Thermodynamic stability of a new three dimensional regular black hole

TL;DR

This paper introduces a new three-dimensional regular black hole model with bounded horizon radius and mass, analyzing its geometric properties and demonstrating its thermal stability within a specific parameter domain.

Contribution

It presents a novel regular black hole model in (2+1) dimensions with bounds on horizon radius and mass, and studies its geometric and thermodynamic stability.

Findings

Existence of upper bound on event horizon radius

Lower bound on black hole mass

Thermal stability within the admissible domain

Abstract

A new model of the regular black hole in $(2+1)-$dimensions is introduced by considering an appropriate matter field as the energy-momentum tensor. First, we propose a novel model of $d$-dimensional energy density that in $(2+1)-$dimensions leads to the existence of an upper bound on the radius of the event horizon and a lower bound on the mass of the black hole which are motivated by the features of astrophysical black holes.

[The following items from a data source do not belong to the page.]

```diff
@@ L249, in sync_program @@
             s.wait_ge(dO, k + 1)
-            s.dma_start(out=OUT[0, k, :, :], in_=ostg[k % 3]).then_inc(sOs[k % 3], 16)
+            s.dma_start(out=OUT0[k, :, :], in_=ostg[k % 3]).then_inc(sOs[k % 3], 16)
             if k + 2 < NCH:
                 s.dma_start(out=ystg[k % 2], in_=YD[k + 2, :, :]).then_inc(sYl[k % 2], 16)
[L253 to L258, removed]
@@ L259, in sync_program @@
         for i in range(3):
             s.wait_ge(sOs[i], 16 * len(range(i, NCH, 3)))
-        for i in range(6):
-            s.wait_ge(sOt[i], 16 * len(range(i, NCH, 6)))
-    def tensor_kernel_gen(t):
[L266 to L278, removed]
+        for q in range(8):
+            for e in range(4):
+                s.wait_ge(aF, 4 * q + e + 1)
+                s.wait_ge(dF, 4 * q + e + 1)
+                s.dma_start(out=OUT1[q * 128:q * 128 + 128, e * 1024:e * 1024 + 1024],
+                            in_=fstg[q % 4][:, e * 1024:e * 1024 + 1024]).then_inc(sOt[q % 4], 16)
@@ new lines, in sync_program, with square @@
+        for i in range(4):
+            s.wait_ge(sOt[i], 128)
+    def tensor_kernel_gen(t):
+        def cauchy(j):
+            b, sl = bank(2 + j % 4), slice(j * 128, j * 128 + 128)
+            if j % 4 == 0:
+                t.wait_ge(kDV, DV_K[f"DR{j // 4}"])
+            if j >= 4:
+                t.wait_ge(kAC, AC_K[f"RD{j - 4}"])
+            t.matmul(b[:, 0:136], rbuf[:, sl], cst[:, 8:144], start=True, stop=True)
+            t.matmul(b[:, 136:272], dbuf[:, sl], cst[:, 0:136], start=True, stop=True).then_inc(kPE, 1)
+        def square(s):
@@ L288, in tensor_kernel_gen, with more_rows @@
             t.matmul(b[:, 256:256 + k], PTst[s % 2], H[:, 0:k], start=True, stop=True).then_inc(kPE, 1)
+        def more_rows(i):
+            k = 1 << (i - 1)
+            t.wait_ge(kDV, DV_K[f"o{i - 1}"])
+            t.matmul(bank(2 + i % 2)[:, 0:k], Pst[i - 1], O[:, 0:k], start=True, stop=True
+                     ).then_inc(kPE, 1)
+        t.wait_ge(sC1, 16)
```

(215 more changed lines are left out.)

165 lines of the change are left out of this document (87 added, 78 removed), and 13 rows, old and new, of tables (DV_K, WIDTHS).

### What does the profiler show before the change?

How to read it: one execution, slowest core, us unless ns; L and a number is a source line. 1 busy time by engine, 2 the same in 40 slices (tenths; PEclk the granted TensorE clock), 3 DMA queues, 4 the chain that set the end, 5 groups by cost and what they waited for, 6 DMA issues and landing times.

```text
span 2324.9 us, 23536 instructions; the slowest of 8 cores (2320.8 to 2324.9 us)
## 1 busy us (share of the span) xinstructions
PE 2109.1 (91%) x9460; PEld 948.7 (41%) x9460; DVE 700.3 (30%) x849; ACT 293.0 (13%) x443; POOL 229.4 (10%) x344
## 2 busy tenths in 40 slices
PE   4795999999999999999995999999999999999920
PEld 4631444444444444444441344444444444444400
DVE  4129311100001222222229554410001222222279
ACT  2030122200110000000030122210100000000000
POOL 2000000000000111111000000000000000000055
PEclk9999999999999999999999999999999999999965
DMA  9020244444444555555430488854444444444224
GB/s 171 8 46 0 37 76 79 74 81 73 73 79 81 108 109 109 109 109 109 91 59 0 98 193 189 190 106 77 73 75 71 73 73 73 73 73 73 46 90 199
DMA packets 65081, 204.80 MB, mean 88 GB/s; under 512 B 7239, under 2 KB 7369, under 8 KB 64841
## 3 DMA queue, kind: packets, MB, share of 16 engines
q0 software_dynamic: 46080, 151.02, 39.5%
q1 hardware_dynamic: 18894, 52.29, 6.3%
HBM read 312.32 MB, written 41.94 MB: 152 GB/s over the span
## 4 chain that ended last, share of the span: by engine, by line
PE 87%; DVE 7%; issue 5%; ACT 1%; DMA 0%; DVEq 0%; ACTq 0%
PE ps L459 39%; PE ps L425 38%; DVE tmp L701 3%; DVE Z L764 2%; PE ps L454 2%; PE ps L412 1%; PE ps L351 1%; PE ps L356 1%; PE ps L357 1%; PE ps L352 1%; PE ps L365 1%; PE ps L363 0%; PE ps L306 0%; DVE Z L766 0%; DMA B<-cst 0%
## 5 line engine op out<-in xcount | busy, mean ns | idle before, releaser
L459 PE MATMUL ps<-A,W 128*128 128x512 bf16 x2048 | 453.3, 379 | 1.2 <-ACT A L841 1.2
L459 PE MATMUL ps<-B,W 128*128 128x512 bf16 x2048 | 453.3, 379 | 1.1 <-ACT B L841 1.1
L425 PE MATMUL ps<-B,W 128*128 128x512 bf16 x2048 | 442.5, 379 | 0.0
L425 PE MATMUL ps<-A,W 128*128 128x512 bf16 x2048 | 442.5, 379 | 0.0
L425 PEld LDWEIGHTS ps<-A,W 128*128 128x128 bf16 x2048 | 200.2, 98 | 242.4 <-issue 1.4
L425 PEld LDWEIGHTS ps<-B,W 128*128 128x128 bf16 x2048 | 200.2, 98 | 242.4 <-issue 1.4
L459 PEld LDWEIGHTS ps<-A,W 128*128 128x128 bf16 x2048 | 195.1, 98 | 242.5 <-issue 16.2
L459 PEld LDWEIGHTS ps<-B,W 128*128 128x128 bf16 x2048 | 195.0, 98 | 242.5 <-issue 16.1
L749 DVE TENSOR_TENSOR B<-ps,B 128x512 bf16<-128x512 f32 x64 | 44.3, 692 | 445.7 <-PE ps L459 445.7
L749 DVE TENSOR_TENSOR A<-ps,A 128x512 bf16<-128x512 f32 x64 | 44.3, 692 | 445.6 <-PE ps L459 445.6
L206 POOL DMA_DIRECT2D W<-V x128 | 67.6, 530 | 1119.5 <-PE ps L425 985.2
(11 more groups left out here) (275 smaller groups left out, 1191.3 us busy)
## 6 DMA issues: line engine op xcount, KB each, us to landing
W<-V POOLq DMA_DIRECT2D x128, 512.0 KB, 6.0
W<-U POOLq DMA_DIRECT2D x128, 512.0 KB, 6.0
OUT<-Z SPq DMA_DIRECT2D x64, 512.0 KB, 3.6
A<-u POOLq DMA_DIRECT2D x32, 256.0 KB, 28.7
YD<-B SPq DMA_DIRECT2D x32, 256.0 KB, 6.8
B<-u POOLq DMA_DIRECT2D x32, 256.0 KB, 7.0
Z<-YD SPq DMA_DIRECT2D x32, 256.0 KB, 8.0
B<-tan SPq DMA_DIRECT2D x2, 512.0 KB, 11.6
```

According to these bounds, we introduce an admissible domain for the event horizon radius, depending on the metric parameters. After investigation of geometric properties of the obtained solutions, we study the thermal stability of the solution in the canonical ensemble and find that the regular black hole is thermally stable in the mentioned admissible domain. Besides, the Gibbs free energy is calculated to examine the global stability of the solution.